TASK BRIEF >>
Read through the data, and wherever a line holds the word "POOL", write that line out.
Segment Start: RECORD EXCERPTS
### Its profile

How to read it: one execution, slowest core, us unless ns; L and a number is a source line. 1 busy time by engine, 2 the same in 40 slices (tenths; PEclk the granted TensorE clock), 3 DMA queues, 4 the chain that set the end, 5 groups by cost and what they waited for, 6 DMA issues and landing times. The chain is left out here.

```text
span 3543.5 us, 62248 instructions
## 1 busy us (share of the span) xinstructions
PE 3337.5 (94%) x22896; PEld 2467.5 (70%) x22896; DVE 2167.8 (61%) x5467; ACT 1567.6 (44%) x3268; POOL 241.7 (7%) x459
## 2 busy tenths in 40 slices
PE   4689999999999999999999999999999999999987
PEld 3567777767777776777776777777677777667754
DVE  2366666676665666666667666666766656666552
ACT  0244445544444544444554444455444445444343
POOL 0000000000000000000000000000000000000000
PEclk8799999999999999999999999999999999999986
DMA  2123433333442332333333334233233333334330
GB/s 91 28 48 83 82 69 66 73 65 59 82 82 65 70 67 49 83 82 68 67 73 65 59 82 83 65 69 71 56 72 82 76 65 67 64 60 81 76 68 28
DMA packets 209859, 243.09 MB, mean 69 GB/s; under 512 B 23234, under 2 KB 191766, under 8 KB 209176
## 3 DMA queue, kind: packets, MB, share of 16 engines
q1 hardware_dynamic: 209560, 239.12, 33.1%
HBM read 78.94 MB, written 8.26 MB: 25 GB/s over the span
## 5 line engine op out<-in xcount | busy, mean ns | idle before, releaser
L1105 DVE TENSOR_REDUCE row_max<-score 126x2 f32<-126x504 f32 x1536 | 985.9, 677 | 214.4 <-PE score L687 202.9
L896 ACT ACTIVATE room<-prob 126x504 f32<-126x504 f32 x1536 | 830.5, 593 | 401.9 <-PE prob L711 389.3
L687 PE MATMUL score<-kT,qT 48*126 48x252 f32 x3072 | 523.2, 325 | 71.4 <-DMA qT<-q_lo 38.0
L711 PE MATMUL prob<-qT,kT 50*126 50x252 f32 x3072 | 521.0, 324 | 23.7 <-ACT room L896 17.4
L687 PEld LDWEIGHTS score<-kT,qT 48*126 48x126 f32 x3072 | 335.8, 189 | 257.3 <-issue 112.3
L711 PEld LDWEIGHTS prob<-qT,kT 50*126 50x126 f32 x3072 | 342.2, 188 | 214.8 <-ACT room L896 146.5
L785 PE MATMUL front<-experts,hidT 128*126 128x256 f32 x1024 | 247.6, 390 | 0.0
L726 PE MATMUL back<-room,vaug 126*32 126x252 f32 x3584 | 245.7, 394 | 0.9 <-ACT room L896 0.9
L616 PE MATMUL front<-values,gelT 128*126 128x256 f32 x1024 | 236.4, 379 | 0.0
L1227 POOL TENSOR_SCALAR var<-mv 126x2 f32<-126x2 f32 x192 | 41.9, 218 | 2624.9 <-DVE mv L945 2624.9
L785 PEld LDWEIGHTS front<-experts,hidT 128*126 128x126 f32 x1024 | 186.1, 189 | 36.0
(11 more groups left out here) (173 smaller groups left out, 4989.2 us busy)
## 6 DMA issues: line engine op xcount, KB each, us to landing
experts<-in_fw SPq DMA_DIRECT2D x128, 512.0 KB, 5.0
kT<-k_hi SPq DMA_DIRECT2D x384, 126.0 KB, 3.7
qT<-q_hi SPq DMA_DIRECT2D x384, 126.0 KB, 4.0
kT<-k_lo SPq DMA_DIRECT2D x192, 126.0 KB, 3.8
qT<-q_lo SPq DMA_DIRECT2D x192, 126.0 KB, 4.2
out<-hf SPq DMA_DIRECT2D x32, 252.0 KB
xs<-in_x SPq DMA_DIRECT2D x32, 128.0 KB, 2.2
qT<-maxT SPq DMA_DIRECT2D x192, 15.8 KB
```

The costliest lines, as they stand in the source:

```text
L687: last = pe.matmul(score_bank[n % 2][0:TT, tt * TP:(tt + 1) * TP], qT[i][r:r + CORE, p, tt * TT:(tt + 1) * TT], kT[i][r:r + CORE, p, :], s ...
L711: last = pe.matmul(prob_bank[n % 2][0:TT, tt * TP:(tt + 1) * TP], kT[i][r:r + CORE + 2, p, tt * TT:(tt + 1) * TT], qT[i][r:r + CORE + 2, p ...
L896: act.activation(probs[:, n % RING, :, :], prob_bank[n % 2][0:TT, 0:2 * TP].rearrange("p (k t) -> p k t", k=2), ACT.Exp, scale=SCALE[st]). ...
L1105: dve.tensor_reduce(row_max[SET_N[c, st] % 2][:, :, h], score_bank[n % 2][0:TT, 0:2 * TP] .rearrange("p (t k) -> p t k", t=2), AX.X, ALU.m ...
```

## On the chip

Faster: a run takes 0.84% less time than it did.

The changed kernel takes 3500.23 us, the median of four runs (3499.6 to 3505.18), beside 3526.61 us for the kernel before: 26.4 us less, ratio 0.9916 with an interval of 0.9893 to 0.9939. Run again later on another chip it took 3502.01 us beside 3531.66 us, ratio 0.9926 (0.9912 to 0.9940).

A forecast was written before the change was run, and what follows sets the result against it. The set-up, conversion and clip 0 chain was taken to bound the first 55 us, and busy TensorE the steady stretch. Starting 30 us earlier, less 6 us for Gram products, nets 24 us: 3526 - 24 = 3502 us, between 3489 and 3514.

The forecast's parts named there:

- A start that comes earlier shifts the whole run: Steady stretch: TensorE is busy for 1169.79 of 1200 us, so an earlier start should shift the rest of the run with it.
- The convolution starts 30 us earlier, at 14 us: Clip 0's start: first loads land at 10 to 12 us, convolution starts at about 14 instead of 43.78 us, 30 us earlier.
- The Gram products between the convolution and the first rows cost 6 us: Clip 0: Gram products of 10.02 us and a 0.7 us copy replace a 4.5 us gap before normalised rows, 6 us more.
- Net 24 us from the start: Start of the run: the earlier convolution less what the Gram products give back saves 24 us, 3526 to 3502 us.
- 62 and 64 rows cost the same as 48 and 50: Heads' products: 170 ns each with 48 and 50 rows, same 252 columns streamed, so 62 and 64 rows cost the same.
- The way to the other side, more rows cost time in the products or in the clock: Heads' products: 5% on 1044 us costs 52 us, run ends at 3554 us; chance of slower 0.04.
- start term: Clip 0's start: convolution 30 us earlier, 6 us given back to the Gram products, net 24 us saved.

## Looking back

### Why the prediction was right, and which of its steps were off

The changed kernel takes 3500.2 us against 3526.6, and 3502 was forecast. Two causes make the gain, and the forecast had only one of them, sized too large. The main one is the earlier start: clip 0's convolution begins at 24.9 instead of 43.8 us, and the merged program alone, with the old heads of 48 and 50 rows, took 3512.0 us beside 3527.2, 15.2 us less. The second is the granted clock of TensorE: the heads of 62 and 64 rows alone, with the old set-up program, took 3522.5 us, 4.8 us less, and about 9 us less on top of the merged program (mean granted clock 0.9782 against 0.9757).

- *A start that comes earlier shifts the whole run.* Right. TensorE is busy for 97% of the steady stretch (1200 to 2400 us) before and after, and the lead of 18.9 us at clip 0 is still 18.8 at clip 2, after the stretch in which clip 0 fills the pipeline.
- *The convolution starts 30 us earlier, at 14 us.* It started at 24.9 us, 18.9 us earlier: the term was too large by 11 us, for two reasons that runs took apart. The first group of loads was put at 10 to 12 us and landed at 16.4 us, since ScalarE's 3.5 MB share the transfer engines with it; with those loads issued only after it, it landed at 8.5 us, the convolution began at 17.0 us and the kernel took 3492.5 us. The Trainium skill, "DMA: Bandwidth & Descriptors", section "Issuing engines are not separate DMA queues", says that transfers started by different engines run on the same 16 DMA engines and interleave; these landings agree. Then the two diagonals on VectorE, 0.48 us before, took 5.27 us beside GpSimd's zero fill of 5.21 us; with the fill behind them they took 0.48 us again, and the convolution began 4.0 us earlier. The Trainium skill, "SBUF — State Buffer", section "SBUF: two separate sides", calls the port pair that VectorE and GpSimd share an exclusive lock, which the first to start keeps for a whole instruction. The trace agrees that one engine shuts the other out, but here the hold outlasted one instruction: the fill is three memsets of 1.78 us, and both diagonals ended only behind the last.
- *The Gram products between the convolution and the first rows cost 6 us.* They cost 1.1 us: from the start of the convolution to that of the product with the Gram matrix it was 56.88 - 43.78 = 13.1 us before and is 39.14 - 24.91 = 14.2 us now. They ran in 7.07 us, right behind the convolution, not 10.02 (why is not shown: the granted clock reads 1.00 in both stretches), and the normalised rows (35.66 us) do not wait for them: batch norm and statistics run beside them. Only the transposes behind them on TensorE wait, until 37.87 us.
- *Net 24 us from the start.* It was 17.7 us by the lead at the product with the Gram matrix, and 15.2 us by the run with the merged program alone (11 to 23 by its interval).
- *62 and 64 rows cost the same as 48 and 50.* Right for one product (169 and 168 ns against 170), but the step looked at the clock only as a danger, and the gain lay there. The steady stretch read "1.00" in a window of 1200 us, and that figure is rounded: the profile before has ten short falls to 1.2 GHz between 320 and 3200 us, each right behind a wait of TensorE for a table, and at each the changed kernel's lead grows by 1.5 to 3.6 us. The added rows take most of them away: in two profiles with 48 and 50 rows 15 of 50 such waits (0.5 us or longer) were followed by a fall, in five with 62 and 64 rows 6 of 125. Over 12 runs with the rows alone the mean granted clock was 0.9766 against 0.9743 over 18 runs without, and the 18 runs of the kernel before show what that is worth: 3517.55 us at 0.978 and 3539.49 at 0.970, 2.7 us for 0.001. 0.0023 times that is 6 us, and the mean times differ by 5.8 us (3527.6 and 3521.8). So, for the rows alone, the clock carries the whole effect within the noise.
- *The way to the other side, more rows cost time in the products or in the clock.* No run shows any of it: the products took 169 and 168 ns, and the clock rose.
Segment End: RECORD EXCERPTS
Segment Start: RECORD EXCERPTS
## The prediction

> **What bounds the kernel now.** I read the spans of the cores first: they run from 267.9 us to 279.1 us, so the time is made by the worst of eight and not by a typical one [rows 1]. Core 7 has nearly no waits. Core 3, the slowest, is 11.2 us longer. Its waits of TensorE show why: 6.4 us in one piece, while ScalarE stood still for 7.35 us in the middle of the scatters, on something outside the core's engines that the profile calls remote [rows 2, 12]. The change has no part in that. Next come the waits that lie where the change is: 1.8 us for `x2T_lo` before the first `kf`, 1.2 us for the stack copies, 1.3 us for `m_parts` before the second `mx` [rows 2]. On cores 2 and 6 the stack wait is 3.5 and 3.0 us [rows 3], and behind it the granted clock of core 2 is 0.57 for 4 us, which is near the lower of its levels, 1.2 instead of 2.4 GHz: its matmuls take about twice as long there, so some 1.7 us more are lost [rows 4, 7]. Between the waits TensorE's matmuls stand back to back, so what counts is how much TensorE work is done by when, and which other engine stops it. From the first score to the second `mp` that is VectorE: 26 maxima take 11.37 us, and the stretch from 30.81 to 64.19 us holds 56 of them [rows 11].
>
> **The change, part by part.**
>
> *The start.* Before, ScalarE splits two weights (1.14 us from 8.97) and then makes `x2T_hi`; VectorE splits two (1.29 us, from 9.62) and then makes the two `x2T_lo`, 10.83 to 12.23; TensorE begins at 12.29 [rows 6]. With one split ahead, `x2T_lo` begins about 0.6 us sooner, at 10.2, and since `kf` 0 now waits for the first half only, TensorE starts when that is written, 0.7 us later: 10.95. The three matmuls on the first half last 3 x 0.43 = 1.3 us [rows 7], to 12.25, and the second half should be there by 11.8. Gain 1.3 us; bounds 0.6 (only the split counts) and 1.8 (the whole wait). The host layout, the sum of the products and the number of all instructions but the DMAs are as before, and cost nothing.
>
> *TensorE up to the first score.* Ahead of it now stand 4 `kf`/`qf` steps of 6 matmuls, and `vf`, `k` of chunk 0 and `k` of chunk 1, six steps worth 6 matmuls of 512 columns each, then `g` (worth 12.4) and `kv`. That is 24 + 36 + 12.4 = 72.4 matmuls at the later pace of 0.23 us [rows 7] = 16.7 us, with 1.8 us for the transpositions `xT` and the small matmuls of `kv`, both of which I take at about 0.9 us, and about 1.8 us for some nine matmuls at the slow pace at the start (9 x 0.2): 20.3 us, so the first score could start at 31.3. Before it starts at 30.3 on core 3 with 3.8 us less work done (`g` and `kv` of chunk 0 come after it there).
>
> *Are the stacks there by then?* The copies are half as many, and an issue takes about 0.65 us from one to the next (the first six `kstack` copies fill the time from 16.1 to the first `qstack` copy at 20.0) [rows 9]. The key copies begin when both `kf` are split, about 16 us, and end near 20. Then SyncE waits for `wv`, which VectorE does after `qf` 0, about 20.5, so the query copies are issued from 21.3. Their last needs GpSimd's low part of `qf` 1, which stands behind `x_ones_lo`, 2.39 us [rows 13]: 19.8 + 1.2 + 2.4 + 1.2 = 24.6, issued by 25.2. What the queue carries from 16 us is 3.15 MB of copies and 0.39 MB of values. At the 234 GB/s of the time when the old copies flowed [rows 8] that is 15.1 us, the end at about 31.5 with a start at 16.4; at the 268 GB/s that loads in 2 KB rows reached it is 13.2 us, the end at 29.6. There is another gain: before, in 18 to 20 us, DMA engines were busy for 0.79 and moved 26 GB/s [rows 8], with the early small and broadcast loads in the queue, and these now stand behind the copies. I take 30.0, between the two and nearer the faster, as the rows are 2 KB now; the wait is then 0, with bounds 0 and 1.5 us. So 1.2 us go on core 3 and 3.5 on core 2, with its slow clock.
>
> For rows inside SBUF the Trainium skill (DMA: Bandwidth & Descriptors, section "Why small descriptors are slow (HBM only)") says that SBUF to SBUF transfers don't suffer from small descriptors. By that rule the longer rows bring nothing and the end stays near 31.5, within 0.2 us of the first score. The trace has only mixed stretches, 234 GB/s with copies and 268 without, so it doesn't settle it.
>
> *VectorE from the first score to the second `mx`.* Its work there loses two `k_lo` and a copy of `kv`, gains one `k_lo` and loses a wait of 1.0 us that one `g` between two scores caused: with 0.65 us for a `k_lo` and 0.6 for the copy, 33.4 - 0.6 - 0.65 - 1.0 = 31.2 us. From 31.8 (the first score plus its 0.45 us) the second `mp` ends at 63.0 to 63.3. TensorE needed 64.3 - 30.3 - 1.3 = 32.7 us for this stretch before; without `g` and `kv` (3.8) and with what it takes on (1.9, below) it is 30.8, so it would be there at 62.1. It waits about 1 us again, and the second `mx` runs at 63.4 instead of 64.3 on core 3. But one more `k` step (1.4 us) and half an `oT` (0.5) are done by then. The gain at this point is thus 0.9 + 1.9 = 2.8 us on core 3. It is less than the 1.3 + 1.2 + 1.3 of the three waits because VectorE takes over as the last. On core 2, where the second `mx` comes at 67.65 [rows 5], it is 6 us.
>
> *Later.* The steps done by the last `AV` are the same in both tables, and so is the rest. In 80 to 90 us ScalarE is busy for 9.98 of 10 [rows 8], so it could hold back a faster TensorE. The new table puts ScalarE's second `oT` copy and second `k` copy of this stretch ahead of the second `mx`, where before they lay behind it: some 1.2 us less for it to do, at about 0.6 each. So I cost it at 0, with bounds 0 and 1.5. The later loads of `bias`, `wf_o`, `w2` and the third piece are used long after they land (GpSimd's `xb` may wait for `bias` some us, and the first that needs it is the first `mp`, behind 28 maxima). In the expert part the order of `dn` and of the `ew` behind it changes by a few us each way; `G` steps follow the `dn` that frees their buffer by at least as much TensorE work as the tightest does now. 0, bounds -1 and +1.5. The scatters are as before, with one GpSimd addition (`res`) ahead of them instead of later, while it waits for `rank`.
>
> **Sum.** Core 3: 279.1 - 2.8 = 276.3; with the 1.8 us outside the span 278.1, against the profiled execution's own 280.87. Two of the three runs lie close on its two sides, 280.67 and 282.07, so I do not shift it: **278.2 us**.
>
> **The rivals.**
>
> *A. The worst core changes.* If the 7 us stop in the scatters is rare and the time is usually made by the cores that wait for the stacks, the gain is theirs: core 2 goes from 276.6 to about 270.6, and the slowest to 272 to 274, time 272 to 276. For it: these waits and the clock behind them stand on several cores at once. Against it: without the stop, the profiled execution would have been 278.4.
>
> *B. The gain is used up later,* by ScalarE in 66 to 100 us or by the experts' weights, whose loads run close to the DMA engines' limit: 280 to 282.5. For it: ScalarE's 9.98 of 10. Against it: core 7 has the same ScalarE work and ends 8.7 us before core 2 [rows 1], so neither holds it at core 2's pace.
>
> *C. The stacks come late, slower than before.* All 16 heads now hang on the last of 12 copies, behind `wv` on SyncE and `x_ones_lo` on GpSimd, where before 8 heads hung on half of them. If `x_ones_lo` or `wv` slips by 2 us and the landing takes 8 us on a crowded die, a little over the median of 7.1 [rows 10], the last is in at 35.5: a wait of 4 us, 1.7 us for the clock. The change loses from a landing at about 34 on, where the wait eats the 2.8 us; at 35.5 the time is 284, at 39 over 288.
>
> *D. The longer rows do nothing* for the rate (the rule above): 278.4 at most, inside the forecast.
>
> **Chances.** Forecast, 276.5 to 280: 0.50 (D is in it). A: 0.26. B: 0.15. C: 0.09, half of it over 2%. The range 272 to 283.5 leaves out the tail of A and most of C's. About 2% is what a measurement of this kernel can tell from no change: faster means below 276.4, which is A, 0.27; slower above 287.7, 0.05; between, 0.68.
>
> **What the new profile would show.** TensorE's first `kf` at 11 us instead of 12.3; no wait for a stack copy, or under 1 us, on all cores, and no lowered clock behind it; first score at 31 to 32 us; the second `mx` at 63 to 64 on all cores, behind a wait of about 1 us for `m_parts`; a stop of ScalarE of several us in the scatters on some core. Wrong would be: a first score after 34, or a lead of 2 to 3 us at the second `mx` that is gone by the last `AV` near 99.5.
Segment End: RECORD EXCERPTS
Segment Start: RECORD EXCERPTS
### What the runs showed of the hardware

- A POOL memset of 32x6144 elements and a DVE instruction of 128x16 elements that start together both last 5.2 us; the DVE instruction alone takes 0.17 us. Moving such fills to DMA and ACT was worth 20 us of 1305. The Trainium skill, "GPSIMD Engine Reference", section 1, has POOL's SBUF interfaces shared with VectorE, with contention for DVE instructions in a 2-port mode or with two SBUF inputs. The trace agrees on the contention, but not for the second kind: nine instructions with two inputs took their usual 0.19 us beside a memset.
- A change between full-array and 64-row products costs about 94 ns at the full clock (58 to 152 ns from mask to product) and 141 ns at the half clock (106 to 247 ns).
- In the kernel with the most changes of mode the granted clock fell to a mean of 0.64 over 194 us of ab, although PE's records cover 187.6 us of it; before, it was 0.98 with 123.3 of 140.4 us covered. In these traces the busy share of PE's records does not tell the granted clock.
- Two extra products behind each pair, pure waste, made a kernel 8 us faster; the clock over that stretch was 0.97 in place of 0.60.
Segment End: RECORD EXCERPTS
ANSWER AREA >>
PE 3337.5 (94%) x22896; PEld 2467.5 (70%) x22896; DVE 2167.8 (61%) x5467; ACT 1567.6 (44%) x3268; POOL 241.7 (7%) x459
POOL 0000000000000000000000000000000000000000
L1227 POOL TENSOR_SCALAR var<-mv 126x2 f32<-126x2 f32 x192 | 41.9, 218 | 2624.9 <-DVE mv L945 2624.9
- A POOL memset of 32x6144 elements and a DVE instruction of 128x16 elements that start together both last 5.2 us; the DVE instruction alone takes 0.17 us. Moving such fills to DMA and ACT was worth 20 us of 1305. The Trainium skill, "GPSIMD Engine Reference", section 1, has POOL's SBUF interfaces shared with VectorE, with contention for DVE instructions in a 2-port mode or with two SBUF inputs. The trace agrees on the contention, but not for the second kind: nine instructions with two inputs took their usual 0.19 us beside a memset.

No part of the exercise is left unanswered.